Scikit-learn, the Iris Dataset, and Machine Learning: The Journey to a New Skill
I’m already familiar and relatively capable with Python, which you probably know if you read my last blog post, so now it’s time to get started with my machine learning journey with a special python module. Scikit-learn is a set of python modules for machine learning and data mining. I’ve been using Caleb Stultz lesson on Machine Learning for Apps to learn more about ML. Scikit-learn has data sets that can be used to practice and make use of machine learning, and per Caleb’s lesson I started with the iris data set.

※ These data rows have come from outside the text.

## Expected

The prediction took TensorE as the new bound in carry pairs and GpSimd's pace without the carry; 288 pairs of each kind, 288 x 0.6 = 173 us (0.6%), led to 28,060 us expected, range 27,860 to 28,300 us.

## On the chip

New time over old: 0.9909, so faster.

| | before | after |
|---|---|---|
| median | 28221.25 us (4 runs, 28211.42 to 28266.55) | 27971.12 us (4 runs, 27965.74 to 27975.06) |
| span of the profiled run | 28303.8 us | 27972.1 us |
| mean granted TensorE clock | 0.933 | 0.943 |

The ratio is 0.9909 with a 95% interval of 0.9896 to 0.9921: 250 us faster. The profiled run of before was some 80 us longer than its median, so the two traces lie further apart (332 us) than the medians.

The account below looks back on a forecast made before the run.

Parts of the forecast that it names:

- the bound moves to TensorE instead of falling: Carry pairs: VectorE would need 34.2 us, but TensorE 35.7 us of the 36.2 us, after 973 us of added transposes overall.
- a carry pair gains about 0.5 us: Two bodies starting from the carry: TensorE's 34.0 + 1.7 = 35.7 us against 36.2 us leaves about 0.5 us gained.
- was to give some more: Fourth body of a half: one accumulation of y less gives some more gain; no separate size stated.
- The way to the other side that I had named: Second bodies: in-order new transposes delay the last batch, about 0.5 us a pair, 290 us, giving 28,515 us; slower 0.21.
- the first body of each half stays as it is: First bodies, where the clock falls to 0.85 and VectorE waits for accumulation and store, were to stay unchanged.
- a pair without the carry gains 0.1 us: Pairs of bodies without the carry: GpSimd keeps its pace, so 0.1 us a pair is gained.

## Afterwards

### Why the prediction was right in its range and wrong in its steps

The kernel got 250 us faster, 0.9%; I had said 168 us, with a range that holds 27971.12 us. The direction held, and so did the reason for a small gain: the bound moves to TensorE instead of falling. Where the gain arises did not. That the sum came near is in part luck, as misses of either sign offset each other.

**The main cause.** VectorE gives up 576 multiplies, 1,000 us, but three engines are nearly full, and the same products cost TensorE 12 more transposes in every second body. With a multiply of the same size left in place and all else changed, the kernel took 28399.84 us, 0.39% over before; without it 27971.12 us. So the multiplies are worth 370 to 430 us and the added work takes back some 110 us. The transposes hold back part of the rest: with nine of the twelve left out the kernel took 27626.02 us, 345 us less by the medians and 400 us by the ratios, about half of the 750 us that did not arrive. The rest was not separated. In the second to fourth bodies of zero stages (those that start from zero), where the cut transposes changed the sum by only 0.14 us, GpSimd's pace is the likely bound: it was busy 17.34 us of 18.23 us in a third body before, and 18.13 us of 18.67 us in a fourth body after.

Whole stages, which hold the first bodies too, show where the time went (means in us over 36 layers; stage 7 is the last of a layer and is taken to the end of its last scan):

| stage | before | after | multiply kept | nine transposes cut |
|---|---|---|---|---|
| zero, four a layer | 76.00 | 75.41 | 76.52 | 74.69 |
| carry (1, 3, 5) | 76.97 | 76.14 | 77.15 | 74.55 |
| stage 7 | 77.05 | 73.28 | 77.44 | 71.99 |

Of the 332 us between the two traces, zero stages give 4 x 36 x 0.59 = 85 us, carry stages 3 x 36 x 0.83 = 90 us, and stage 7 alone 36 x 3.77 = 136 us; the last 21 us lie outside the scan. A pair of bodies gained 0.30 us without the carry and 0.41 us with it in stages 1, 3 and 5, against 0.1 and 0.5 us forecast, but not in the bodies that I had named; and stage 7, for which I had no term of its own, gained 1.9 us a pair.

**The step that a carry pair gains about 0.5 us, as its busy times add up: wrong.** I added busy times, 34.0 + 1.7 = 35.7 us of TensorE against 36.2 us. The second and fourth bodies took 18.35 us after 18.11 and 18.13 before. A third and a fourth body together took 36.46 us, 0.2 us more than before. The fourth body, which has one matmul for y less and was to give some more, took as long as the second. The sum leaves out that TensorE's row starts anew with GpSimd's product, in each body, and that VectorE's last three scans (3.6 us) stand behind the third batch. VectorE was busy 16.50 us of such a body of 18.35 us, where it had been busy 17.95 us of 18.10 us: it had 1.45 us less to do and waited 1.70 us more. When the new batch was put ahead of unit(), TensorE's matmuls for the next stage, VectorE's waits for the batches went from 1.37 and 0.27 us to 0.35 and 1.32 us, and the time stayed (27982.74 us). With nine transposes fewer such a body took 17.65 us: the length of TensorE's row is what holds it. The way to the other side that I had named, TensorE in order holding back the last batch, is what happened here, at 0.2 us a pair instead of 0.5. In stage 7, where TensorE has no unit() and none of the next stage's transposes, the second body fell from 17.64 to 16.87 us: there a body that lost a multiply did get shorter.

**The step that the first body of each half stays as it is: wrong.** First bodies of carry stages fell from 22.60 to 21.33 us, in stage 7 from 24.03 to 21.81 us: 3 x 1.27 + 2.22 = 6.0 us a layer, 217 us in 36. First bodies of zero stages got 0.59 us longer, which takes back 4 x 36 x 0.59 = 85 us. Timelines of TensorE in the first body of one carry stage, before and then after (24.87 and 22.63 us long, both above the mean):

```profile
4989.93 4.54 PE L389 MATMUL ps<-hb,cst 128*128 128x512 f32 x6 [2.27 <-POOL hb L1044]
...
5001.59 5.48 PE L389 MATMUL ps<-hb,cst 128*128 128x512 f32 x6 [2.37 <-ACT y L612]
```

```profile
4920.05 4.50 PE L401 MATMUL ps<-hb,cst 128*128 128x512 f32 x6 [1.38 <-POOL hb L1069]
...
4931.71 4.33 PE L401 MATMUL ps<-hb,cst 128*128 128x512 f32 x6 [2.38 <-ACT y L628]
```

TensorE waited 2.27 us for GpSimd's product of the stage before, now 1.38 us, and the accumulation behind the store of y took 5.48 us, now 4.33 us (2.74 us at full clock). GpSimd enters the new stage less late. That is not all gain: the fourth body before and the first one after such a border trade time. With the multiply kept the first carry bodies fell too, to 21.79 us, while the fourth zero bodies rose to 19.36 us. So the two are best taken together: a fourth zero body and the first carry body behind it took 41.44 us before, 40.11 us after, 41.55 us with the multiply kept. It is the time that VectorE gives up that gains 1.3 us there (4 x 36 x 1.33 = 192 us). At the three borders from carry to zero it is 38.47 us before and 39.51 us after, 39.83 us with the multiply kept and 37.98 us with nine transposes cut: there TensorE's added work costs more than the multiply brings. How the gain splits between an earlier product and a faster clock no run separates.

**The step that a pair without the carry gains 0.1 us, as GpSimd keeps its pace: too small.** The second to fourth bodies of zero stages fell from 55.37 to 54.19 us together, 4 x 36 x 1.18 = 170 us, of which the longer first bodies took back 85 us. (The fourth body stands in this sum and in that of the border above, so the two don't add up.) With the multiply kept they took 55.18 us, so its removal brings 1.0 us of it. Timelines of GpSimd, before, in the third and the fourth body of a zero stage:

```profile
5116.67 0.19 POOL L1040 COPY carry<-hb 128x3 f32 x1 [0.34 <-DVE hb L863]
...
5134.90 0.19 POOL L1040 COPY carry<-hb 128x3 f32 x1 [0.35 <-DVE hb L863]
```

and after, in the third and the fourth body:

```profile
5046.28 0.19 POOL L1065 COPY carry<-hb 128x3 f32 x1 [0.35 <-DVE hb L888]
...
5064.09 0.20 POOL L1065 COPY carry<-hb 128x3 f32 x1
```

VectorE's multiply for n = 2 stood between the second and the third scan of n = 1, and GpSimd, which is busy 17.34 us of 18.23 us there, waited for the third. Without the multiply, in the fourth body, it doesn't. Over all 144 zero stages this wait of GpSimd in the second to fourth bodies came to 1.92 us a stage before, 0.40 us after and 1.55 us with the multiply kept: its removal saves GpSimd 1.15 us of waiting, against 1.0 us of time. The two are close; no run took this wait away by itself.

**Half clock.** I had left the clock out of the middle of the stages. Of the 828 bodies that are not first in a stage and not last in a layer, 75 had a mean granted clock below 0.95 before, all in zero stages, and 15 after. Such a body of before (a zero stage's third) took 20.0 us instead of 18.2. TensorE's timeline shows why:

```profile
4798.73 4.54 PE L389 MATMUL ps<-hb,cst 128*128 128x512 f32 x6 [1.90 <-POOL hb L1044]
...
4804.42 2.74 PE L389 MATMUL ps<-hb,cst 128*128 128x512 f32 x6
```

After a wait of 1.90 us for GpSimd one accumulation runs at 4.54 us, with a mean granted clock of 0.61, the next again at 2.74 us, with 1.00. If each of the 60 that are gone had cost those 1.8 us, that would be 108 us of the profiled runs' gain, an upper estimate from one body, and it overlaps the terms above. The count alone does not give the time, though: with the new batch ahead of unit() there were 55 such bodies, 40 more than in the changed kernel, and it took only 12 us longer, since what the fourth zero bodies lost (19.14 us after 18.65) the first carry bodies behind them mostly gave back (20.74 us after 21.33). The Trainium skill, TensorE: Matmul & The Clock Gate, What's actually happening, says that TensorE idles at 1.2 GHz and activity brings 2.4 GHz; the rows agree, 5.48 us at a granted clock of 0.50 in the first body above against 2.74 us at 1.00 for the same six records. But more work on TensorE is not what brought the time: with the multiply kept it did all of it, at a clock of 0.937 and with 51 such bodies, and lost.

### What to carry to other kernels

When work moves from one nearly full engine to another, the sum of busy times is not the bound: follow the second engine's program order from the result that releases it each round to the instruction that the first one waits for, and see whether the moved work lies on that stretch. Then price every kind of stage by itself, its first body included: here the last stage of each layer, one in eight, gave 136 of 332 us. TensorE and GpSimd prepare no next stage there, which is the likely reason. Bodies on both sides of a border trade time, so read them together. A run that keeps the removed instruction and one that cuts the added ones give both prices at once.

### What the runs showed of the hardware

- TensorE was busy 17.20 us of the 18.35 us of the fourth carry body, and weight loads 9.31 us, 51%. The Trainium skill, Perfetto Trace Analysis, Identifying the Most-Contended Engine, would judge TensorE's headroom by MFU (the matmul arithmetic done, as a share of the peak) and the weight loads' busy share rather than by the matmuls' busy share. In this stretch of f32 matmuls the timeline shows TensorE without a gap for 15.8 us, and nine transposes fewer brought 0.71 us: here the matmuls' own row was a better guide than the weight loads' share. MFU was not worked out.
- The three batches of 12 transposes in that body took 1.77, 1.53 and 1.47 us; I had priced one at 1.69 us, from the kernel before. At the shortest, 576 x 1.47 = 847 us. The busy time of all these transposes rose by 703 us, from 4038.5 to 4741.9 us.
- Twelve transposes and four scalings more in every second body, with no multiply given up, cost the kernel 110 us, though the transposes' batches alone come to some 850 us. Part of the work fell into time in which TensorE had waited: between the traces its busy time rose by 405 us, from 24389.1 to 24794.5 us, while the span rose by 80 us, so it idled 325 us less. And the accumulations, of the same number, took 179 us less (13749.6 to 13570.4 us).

The Iris flower data set or Fisher’s Iris data set is a multivariate data set introduced by the British statistician, eugenicist, and biologist Ronald Fisher in his 1936 paper The use of multiple measurements in taxonomic problems as an example of linear discriminant analysis. The data set consists of 50 samples from each of three species of Iris (Iris setosa, Iris virginica and Iris versicolor) with four features measured from each sample: the length and the width of the sepals and petals, in centimeters. Based on the combination of these four features, Fisher developed a linear discriminant model to distinguish the species from each other, which makes it useful for machine learning.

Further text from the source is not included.